What to produce »
Locate every line below that contains the word "neighbours" and copy it.
---*---
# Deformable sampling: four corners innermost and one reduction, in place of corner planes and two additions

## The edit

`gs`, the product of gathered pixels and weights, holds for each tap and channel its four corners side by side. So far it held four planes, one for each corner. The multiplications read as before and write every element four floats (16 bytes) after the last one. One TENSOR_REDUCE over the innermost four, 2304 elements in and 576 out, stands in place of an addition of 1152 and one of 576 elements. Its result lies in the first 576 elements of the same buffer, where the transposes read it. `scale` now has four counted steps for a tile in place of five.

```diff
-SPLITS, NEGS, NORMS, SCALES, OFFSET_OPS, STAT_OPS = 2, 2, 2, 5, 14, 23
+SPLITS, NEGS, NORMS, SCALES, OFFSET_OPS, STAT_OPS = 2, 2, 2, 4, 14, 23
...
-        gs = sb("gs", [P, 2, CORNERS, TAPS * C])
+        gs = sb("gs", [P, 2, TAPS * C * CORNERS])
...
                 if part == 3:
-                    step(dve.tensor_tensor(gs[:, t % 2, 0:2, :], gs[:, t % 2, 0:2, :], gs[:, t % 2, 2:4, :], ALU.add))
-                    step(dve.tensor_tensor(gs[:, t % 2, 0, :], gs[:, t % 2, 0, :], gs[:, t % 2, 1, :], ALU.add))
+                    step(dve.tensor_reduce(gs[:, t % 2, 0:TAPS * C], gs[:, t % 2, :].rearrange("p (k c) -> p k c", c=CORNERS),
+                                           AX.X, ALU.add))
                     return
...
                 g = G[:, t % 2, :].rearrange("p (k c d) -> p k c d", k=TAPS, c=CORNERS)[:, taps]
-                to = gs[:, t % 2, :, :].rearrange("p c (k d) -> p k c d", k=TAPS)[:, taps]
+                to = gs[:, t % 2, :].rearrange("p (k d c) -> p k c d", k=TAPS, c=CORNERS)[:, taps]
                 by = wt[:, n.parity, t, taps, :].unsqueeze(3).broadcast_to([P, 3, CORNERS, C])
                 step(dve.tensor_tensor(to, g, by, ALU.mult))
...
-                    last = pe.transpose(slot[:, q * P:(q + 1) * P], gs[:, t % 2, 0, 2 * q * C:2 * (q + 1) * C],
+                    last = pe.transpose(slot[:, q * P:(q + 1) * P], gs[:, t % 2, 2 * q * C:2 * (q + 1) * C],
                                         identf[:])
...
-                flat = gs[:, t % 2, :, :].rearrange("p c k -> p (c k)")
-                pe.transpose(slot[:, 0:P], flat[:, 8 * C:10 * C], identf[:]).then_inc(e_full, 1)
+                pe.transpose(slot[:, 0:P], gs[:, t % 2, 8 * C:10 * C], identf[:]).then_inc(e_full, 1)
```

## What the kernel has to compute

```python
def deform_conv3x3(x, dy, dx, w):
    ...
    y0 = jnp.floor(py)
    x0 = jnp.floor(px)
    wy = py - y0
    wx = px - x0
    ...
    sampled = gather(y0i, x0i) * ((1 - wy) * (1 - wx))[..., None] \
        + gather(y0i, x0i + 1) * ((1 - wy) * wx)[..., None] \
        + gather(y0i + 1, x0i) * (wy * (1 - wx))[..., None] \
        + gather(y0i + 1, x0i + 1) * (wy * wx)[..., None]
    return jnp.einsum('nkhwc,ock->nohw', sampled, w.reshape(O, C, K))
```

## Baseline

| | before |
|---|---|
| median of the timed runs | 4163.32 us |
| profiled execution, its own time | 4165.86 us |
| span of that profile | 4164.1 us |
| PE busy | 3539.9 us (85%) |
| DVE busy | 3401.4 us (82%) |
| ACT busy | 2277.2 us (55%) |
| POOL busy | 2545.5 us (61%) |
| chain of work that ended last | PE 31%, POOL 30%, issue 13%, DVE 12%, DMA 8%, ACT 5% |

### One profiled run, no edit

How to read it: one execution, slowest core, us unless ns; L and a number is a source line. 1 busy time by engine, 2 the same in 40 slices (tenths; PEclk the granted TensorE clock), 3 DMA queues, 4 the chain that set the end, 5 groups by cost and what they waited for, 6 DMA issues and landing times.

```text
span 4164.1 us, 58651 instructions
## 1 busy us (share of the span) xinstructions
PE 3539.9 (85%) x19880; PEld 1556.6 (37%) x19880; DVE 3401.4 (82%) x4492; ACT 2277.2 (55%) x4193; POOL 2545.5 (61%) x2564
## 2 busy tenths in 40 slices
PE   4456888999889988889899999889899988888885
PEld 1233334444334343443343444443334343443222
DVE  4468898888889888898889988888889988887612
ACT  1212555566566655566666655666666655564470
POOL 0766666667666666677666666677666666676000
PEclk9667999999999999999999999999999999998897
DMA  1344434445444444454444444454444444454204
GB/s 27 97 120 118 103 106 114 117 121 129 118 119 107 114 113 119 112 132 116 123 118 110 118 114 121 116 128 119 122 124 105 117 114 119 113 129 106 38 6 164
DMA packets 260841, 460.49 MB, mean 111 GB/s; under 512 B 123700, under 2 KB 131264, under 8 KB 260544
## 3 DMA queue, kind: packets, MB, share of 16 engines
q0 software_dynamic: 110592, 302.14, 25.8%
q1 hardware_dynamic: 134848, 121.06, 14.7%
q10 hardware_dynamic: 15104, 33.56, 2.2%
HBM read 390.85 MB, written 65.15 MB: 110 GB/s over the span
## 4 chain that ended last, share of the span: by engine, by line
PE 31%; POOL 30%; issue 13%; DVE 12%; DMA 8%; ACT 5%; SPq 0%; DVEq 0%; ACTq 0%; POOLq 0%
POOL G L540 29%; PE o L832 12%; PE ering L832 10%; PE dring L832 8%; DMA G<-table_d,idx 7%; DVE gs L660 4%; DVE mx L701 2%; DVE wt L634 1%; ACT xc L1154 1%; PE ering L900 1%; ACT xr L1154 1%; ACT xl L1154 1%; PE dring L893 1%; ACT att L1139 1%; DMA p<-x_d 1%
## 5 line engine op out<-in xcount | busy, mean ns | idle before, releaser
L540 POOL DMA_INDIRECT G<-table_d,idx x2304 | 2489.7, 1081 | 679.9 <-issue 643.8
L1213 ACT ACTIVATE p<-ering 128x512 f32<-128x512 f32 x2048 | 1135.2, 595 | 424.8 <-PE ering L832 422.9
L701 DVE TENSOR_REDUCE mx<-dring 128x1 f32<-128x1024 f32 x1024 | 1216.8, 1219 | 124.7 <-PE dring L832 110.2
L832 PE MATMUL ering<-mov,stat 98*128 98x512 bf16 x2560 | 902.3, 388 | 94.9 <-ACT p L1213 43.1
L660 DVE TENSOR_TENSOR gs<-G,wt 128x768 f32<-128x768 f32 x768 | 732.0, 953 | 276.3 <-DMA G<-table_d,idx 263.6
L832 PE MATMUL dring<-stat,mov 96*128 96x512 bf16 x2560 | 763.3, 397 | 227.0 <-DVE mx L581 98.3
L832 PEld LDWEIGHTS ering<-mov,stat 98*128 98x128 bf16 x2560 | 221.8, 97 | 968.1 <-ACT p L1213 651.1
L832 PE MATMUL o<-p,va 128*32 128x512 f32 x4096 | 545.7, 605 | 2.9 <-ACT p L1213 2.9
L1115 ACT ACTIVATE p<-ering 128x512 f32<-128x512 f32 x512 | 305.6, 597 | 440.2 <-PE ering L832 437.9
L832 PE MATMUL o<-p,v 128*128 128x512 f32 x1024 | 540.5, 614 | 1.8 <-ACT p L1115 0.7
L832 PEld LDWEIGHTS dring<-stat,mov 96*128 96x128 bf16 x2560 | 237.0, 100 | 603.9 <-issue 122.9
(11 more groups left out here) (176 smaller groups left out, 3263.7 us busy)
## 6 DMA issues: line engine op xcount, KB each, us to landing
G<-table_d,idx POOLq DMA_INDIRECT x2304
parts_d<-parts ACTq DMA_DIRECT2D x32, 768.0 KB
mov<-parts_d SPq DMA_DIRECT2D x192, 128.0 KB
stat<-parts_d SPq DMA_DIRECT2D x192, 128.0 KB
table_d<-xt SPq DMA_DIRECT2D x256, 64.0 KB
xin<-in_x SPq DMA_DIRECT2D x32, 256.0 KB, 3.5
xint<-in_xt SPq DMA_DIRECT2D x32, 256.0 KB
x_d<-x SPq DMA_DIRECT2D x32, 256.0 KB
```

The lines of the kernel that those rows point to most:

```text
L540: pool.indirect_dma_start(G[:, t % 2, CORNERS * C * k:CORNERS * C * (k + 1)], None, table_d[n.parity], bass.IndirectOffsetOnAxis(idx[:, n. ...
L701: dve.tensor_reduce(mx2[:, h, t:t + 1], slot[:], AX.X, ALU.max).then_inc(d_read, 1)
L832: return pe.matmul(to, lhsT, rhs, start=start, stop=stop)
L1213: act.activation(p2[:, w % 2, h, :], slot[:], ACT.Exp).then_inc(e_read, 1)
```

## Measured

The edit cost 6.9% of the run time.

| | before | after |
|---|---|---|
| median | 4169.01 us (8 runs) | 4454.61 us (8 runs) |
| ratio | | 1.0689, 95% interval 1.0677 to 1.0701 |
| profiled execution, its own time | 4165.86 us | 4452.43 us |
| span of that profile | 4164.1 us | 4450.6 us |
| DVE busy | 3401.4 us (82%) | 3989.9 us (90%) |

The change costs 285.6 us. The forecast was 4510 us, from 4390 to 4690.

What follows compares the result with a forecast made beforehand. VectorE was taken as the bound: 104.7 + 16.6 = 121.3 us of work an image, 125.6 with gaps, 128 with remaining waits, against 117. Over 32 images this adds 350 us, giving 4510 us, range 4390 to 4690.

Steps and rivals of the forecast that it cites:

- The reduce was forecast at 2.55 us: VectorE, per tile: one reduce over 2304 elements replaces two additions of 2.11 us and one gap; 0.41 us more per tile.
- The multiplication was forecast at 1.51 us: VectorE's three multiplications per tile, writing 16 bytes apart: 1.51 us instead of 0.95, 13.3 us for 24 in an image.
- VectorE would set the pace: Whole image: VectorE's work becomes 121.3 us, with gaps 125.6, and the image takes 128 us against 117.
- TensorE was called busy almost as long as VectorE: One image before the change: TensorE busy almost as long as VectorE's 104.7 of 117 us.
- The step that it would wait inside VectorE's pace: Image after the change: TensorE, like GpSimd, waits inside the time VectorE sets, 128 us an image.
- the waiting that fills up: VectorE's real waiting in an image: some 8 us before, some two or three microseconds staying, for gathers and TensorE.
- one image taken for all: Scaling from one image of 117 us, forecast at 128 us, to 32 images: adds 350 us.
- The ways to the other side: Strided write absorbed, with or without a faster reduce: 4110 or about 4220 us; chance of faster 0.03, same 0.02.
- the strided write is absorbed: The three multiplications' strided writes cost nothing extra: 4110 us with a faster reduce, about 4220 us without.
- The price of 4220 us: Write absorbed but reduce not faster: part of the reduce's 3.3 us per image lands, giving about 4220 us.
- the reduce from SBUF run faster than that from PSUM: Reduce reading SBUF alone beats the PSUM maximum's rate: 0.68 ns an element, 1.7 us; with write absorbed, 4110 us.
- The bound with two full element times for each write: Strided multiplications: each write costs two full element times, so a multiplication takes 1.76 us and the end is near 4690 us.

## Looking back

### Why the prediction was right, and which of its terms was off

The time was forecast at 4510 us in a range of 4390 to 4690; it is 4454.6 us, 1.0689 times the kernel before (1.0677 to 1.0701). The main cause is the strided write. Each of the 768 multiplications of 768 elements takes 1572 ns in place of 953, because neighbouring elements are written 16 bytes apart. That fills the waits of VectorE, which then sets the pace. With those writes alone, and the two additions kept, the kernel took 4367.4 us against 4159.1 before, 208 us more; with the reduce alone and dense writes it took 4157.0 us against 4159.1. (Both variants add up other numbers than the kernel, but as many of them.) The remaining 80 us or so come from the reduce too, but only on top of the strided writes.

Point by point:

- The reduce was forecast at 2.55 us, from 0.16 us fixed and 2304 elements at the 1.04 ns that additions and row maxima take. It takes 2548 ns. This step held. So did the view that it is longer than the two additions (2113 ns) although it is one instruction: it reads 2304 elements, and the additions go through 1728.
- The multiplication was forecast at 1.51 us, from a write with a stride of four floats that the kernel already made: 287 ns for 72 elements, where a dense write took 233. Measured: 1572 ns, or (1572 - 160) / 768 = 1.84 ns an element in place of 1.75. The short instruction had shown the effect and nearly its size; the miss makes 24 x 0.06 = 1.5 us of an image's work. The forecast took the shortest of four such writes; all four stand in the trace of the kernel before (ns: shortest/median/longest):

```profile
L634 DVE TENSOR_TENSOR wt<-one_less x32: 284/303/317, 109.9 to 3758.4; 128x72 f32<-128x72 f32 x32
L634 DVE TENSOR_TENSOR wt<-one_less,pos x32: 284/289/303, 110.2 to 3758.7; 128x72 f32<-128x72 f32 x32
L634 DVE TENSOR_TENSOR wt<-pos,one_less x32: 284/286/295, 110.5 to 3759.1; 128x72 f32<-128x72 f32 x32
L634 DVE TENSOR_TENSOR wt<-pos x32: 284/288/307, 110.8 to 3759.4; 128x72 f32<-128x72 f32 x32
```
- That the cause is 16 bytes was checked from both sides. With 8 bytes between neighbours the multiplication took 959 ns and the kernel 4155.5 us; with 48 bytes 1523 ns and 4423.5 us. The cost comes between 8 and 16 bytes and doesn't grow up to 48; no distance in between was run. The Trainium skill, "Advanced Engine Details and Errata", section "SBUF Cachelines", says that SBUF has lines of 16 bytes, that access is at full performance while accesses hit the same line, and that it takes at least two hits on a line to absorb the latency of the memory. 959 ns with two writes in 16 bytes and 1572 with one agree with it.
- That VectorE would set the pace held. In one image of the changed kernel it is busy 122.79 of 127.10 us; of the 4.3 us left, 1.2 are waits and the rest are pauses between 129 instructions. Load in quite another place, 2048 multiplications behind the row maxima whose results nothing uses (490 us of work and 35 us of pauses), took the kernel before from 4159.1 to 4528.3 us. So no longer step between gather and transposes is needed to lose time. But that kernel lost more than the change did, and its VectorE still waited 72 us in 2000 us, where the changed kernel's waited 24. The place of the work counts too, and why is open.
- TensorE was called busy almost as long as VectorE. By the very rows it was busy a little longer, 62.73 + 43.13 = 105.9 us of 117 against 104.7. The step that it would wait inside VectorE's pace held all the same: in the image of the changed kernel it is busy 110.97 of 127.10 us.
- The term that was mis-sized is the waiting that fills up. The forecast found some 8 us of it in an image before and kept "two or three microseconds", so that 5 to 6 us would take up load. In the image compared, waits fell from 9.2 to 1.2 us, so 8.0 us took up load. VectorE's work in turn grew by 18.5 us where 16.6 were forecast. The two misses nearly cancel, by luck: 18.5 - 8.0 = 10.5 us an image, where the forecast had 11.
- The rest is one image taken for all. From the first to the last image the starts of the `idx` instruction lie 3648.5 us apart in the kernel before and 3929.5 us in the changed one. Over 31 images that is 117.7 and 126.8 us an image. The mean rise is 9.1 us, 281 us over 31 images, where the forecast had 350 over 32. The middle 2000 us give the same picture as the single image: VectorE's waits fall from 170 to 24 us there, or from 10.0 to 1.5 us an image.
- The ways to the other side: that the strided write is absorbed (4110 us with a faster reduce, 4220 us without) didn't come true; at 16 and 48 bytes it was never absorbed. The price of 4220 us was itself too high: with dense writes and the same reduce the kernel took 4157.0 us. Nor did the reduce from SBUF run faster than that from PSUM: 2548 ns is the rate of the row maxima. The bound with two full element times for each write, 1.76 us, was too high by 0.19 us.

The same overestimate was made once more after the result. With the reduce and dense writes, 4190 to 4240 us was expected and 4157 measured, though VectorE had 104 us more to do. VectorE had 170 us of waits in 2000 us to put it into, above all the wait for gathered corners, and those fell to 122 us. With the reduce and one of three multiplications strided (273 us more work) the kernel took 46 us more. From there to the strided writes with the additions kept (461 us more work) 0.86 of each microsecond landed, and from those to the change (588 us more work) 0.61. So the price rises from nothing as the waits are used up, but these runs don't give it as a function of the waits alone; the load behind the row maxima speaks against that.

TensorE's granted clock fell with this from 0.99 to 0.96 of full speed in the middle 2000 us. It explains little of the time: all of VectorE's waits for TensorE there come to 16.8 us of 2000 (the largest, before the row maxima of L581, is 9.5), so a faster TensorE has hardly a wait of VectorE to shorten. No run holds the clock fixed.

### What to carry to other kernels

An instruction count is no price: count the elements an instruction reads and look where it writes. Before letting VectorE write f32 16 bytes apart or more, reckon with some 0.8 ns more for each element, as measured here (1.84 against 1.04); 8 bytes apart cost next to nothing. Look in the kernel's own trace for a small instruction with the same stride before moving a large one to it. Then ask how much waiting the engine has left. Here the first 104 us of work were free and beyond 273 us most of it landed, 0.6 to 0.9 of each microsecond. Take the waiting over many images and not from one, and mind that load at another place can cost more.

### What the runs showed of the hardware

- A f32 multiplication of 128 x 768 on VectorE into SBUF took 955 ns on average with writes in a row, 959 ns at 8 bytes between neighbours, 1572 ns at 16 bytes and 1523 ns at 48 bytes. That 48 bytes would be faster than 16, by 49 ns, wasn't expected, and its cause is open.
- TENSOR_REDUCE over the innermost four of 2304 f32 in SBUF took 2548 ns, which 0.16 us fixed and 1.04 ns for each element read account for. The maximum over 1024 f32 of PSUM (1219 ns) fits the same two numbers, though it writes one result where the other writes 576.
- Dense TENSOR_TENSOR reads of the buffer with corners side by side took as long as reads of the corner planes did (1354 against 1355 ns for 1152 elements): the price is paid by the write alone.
---*---
Answer to this task »
- That the cause is 16 bytes was checked from both sides. With 8 bytes between neighbours the multiplication took 959 ns and the kernel 4155.5 us; with 48 bytes 1523 ns and 4423.5 us. The cost comes between 8 and 16 bytes and doesn't grow up to 48; no distance in between was run. The Trainium skill, "Advanced Engine Details and Errata", section "SBUF Cachelines", says that SBUF has lines of 16 bytes, that access is at full performance while accesses hit the same line, and that it takes at least two hits on a line to absorb the latency of the memory. 959 ns with two writes in 16 bytes and 1572 with one agree with it.
- A f32 multiplication of 128 x 768 on VectorE into SBUF took 955 ns on average with writes in a row, 959 ns at 8 bytes between neighbours, 1572 ns at 16 bytes and 1523 ns at 48 bytes. That 48 bytes would be faster than 16, by 49 ns, wasn't expected, and its cause is open.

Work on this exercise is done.